Exceeding Andrews’ prediction, Titanic stubbornly managed to stay afloat for close to three hours. Those hours witnessed acts of craven cowardice and extraordinary bravery. Hundreds of human dramas unfolded between the order to load the lifeboats and the ship’s final plunge: Men saw off wives and children, families were separated in the confusion and selfless individuals gave up their spots to remain with loved ones or allow a more vulnerable passenger to escape.


The ship’s most illustrious passengers each responded to the circumstances with conduct that has become an integral part of the Titanic legend. Ismay, the White Star managing director, helped load some of the boats and later stepped onto a collapsible as it was being lowered. Although no women or children were in the vicinity when he abandoned ship, he would never live down the ignominy of surviving the disaster while so many others perished.
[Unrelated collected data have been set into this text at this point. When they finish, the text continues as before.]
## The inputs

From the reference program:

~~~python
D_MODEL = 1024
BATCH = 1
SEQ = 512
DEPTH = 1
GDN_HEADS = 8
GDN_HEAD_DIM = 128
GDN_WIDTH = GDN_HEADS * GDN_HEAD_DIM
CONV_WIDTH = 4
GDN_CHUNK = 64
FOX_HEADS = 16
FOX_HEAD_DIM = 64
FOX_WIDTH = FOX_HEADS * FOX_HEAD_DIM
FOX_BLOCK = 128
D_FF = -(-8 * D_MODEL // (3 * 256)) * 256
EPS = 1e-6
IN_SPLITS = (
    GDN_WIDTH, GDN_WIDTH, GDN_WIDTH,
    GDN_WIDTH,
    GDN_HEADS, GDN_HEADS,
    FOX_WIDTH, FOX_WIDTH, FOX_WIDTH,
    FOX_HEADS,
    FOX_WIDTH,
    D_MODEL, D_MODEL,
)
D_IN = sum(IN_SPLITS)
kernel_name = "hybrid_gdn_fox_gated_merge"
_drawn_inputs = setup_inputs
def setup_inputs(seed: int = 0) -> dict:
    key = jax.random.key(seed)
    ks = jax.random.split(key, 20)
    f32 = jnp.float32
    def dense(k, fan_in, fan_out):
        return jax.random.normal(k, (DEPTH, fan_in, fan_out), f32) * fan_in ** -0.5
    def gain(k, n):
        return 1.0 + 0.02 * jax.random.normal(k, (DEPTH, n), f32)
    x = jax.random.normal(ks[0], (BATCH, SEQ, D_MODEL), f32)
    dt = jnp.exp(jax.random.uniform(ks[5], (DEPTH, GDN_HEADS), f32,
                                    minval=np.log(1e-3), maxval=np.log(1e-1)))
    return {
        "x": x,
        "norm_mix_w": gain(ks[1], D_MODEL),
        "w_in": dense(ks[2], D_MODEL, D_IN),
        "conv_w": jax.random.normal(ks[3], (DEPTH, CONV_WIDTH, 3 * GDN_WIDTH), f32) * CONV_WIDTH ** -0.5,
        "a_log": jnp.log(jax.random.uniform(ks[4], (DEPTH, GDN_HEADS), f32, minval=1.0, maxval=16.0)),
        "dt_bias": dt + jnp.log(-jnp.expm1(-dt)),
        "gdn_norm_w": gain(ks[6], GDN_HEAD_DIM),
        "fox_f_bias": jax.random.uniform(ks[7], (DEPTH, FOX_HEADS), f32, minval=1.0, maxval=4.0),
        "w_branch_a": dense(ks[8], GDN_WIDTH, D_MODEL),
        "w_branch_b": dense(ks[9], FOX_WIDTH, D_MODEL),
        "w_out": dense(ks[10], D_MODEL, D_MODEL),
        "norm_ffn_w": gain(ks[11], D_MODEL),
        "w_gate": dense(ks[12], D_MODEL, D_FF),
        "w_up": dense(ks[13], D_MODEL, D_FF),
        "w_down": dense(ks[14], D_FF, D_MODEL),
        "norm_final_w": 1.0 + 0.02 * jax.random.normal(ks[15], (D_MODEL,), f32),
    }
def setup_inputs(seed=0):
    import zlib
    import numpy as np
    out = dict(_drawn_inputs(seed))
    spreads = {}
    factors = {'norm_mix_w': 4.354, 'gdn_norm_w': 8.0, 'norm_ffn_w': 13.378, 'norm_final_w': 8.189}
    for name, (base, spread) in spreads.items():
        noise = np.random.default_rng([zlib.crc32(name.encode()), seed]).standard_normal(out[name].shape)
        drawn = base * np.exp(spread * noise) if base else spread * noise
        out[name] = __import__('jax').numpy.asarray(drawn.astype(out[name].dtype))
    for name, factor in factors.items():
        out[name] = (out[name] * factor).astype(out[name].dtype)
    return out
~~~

Thomas Andrews, Titanic’s chief designer, was last seen in the First Class smoking room, staring blankly at a painting of a ship on the wall. Astor deposited Madeleine in a lifeboat and, remarking that she was pregnant, asked if he could accompany her; refused entry, he managed to kiss her goodbye just before the boat was lowered away. Although offered a seat on account of his age, Isidor Straus refused any special consideration, and his wife Ida would not leave her husband behind. The couple retired to their cabin and perished together. Benjamin Guggenheim and his valet returned to their rooms and changed into formal evening dress; emerging onto the deck, he famously declared, “We are dressed in our best and are prepared to go down like gentlemen.” Molly Brown helped load the boats and finally was forced into one of the last to leave. She implored its crewmen to turn back for survivors, but they refused, fearing they would be swamped by desperate people trying to escape the freezing ocean.
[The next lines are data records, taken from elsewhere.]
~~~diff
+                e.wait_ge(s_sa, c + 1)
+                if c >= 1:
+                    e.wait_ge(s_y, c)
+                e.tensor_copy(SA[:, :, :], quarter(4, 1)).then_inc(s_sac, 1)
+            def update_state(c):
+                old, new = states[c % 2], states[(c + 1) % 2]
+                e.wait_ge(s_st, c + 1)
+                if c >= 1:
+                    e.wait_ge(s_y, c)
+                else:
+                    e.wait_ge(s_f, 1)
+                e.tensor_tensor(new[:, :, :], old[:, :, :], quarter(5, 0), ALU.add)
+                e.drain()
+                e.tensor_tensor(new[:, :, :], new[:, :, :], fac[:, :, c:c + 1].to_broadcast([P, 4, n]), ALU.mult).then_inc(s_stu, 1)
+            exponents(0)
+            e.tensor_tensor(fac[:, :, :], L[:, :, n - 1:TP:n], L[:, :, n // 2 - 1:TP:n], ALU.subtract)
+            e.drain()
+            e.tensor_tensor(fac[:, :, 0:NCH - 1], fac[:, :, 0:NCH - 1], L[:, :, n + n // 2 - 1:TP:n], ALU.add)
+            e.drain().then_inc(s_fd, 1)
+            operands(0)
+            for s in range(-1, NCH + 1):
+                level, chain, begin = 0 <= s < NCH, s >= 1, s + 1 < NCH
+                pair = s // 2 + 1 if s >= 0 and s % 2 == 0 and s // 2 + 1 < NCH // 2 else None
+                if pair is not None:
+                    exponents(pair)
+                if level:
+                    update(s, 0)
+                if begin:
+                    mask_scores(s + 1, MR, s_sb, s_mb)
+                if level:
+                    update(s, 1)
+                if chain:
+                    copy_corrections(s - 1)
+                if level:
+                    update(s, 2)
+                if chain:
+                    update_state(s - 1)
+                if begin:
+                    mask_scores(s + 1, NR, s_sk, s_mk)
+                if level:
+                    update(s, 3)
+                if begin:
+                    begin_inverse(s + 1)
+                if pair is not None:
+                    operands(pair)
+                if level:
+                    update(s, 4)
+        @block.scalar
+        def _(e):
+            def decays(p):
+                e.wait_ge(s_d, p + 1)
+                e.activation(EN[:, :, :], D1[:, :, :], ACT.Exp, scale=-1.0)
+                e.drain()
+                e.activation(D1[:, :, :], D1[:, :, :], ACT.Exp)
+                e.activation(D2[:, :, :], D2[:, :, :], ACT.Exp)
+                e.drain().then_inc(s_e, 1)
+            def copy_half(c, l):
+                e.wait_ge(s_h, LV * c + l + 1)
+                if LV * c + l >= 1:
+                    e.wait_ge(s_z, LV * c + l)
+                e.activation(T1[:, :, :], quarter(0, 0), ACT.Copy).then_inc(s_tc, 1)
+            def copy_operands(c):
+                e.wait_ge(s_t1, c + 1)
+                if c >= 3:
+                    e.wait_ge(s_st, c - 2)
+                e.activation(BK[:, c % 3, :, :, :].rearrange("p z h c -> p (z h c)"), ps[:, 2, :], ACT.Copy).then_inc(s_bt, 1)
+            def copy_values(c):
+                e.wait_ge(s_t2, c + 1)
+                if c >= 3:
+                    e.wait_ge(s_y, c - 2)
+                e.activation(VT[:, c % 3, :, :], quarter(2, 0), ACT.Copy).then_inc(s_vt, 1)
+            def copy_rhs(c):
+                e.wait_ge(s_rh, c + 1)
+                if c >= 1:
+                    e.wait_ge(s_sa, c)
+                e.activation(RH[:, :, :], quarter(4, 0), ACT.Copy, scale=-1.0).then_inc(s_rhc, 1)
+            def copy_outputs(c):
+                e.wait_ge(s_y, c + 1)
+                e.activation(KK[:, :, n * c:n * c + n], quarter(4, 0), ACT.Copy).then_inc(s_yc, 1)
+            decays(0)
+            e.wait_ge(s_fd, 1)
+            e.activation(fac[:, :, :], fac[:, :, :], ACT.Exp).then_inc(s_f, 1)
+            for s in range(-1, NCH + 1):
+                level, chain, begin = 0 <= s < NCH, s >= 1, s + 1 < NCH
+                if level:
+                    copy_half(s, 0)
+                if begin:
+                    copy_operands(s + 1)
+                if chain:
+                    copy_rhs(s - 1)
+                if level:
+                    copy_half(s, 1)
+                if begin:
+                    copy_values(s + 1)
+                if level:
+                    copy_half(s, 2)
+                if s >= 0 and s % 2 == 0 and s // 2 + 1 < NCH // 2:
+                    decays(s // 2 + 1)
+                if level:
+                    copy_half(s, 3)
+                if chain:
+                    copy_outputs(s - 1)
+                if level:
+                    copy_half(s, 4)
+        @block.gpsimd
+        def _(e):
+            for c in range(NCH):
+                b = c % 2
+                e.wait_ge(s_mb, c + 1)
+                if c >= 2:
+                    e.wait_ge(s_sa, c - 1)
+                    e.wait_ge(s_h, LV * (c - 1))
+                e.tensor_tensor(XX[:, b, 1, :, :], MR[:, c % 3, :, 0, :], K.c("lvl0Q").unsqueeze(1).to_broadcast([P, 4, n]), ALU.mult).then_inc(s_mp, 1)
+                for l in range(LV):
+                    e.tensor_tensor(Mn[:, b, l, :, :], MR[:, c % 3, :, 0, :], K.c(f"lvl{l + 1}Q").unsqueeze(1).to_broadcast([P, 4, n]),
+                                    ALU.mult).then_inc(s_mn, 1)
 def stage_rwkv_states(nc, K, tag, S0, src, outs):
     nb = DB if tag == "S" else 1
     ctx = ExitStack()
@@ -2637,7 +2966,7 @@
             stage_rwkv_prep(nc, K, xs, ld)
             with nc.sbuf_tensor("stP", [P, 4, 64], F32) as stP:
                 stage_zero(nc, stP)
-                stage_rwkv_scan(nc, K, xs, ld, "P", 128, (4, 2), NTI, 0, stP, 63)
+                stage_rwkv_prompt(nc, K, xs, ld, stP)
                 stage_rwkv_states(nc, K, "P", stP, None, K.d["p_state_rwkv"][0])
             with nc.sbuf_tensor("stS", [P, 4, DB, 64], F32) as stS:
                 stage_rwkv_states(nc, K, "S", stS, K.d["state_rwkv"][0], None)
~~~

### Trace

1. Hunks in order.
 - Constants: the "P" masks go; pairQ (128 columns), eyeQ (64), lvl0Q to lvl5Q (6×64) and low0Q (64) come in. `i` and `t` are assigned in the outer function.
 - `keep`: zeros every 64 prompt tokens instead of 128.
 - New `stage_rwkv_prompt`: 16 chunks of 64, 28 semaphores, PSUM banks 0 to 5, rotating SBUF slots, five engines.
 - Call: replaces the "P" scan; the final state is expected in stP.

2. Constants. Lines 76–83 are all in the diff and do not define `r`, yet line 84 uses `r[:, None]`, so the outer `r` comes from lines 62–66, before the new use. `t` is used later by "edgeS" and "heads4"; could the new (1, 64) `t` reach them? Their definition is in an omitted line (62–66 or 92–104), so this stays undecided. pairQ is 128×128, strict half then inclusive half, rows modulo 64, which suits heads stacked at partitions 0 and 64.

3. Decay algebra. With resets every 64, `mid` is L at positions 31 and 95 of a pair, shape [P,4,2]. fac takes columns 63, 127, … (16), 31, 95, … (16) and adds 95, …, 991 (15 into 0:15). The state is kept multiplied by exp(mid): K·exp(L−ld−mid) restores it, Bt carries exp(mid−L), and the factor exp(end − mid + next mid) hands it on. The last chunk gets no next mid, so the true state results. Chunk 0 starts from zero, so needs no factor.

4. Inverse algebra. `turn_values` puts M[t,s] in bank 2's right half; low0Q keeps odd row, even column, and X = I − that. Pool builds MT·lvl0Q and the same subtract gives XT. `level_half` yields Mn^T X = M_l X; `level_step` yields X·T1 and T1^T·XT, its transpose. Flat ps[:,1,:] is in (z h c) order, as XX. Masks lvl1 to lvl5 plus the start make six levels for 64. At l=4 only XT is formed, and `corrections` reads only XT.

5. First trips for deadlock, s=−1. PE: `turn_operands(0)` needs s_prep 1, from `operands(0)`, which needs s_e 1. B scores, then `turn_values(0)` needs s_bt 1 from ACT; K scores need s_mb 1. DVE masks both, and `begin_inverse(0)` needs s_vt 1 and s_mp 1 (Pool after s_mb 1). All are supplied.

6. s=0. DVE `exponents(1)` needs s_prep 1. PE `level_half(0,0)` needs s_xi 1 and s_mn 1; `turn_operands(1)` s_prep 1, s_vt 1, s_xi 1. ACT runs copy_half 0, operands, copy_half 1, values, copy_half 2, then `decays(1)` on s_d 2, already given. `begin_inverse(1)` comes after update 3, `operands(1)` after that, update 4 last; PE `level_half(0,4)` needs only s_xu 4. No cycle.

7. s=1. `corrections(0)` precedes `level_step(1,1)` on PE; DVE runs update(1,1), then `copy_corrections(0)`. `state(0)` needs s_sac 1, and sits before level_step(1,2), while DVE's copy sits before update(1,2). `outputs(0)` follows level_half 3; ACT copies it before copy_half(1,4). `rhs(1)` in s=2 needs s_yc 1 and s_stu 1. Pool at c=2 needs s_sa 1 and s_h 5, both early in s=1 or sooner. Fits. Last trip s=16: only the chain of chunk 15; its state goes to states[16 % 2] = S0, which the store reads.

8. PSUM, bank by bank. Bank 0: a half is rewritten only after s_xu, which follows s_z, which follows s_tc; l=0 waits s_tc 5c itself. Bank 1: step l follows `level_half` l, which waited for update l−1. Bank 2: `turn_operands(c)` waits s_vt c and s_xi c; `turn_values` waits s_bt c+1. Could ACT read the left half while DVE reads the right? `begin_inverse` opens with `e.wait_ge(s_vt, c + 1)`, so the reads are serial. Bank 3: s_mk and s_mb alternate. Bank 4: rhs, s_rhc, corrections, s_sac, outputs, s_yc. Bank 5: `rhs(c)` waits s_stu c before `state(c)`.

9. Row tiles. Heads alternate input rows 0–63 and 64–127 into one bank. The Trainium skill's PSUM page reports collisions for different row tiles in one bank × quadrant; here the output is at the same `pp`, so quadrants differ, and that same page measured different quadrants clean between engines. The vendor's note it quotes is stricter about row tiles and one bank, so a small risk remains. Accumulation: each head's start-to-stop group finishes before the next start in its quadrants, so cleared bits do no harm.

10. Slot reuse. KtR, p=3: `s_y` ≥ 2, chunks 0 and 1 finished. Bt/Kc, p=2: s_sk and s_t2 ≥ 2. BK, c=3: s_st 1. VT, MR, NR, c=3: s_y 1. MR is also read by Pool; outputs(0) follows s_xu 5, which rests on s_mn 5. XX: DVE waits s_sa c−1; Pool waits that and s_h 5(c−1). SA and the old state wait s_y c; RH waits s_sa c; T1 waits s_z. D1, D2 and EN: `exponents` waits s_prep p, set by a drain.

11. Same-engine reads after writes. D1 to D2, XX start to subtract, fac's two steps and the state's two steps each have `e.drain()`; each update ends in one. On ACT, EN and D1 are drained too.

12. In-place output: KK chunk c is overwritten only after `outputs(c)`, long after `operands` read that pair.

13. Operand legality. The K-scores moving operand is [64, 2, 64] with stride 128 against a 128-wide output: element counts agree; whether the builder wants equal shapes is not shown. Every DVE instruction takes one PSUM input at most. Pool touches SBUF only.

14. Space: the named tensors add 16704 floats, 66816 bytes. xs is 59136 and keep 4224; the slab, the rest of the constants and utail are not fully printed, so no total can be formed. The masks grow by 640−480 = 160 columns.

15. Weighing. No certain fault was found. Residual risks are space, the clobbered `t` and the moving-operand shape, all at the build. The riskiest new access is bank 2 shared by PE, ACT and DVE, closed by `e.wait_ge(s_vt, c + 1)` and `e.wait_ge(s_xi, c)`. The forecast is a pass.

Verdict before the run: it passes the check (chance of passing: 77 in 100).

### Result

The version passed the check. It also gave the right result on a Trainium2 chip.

Titanic, nearly perpendicular and with many of her lights still aglow, finally dove beneath the icy surface at approximately 2:20 a.m. on April 15. Throughout the morning, Cunard’s Carpathia, after receiving Titanic’s distress call at midnight and steaming at full speed while dodging ice floes all night, rounded up all of the lifeboats. They contained only 705 survivors.
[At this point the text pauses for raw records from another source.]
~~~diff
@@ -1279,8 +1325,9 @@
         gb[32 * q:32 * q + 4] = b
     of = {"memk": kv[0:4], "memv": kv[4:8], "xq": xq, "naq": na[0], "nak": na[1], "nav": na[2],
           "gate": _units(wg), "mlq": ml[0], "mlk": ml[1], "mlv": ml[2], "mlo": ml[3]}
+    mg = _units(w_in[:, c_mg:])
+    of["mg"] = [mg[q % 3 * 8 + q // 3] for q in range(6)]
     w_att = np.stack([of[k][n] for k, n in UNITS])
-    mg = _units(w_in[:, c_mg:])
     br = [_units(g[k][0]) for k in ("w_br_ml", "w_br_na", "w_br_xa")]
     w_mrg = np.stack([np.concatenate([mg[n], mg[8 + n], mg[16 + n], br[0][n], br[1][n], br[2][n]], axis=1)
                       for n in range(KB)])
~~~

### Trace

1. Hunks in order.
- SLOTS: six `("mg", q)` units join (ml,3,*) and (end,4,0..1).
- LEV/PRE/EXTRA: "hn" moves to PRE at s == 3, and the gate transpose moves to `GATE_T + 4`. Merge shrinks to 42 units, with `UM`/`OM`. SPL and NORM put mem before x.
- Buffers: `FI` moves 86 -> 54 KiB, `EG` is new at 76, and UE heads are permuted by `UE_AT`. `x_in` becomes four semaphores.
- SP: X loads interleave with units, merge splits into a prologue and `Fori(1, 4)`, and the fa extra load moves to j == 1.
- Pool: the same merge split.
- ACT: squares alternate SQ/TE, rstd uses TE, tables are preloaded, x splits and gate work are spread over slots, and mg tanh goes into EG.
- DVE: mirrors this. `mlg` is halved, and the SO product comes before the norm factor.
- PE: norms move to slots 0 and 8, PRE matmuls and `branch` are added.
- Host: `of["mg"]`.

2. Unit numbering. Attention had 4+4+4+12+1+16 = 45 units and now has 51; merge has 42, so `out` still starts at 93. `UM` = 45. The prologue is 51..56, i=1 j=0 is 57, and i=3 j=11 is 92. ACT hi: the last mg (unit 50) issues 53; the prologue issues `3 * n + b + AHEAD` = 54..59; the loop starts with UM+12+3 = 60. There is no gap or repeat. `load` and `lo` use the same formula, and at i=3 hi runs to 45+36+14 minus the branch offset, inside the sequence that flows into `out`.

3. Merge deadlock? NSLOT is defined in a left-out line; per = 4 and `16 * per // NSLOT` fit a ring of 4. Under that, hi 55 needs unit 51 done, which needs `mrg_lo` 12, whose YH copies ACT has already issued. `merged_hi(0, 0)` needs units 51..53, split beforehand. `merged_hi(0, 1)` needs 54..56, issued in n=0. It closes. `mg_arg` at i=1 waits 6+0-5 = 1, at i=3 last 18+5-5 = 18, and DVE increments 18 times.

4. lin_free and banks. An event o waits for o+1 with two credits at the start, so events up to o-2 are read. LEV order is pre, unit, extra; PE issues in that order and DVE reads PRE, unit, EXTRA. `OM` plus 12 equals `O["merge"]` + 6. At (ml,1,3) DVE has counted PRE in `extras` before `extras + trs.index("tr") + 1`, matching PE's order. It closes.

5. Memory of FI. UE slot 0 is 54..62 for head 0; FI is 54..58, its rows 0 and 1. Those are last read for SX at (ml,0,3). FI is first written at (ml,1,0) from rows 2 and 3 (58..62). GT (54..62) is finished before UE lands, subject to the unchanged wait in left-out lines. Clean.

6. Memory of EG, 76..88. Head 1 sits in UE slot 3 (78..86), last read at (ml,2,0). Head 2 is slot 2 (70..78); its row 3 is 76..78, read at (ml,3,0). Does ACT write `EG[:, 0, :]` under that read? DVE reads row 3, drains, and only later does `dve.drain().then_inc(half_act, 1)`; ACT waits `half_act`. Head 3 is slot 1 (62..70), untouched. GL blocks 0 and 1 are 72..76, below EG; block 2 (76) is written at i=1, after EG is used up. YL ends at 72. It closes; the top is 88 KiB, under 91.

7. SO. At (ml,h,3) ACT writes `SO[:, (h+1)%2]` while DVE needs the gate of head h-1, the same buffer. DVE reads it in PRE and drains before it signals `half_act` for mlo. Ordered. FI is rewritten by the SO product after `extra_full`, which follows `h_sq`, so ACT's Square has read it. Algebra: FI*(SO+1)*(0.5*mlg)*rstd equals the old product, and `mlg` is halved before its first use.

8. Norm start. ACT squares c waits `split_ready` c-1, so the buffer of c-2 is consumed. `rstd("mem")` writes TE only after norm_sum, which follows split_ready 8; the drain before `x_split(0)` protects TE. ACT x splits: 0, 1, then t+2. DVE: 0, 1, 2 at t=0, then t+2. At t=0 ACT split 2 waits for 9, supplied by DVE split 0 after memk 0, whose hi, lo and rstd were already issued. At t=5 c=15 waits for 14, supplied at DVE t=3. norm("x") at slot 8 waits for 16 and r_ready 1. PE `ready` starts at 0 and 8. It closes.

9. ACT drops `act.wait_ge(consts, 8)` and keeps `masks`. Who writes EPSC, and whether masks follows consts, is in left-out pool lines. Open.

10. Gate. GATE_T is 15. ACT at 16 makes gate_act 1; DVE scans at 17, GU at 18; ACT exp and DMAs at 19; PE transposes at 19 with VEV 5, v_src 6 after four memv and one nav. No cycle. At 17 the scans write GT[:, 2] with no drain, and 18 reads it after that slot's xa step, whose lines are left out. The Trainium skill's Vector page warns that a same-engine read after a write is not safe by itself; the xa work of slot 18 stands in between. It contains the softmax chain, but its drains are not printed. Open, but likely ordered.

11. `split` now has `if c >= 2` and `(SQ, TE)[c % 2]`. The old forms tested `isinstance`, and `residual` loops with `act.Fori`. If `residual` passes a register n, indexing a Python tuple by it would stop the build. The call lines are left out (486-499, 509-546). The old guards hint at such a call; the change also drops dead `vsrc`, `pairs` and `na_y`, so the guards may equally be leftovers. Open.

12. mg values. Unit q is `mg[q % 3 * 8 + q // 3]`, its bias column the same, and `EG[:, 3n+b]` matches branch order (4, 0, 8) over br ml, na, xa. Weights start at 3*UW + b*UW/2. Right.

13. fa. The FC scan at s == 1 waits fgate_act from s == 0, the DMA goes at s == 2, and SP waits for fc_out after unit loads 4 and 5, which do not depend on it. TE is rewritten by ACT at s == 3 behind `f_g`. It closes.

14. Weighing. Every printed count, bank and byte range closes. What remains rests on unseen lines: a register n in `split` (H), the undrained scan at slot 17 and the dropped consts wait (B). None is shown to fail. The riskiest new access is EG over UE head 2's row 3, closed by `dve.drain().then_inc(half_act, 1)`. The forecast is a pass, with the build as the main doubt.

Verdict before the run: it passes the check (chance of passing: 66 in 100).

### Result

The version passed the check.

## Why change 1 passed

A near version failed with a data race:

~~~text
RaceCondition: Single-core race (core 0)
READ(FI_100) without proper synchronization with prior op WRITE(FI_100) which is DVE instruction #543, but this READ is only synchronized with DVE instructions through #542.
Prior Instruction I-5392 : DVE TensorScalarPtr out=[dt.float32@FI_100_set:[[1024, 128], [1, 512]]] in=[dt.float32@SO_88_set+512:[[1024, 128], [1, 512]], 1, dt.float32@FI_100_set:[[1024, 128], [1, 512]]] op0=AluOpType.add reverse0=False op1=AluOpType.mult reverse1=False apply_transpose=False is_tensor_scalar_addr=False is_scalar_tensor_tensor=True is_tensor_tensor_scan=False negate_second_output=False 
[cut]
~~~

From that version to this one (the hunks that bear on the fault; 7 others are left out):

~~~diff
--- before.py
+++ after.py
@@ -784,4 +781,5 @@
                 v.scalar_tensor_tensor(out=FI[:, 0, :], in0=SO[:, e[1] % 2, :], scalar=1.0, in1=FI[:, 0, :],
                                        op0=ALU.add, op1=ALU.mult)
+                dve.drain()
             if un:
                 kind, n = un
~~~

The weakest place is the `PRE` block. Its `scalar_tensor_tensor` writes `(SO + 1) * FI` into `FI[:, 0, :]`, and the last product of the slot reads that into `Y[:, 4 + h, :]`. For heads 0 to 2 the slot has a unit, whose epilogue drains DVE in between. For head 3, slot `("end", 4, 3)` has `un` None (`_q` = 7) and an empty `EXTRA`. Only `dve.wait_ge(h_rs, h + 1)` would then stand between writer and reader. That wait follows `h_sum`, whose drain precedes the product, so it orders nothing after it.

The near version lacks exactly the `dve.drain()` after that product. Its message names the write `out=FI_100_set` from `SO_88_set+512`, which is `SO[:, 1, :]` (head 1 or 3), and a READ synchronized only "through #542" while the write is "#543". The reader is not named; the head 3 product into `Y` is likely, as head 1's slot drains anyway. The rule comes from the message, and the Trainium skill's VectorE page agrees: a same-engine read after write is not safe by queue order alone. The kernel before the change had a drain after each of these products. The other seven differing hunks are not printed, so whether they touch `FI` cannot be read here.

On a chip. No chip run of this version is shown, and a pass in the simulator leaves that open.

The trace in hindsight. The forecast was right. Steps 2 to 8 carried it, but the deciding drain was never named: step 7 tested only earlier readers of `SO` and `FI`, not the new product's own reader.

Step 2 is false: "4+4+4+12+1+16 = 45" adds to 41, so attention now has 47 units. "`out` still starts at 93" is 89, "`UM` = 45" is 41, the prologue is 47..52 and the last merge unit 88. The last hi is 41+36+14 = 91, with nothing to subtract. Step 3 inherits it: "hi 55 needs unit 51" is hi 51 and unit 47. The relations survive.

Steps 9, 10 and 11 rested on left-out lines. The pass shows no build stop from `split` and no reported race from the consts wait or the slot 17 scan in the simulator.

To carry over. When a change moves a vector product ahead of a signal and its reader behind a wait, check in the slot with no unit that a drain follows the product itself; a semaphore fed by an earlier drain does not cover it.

Analyzing the Titanic Catastrophe
At least five separate boards of inquiry on both sides of the Atlantic conducted comprehensive hearings on Titanic’s sinking, interviewing dozens of witnesses and consulting with many maritime experts. Every conceivable subject was investigated, from the conduct of the officers and crew to the construction of the ship. While it has always been assumed that the ship sank as a result of the gash that caused the compartments to flood, various other theories have emerged over the decades, including that the ship’s steel plates were too brittle for the near-freezing Atlantic waters, that the impact caused rivets to pop and that the expansion joints failed, among others.



The technological aspects of the catastrophe aside, Titanic’s demise has taken on a deeper, almost mythic, meaning in popular culture. Many view the tragedy as a morality play about the dangers of human hubris: Titanic’s creators believed they had built an “unsinkable” ship that could not be defeated by the laws of nature. This same overconfidence explains the electrifying impact Titanic’s sinking had on the public when she was lost. There was widespread disbelief that the ship could possibly have sunk, and, due to the era’s slow and unreliable means of communication, misinformation abounded. Newspapers initially reported that the ship had collided with an iceberg but remained afloat and was being towed to port with everyone on board. It took many hours for accurate accounts to become available, and even then people had trouble accepting that this paradigm of modern technology could sink on her maiden voyage, taking more than 1,500 souls with her.


The ship historian John Maxtone-Graham has compared Titanic’s story to the Challenger space shuttle disaster of 1986. In that case, the world reeled at the notion that some of the most sophisticated technology ever created could explode into oblivion along with its crew. Both tragedies triggered a sudden and complete collapse in confidence, revealing that we are vulnerable despite our modern presumptions of technological infallibility.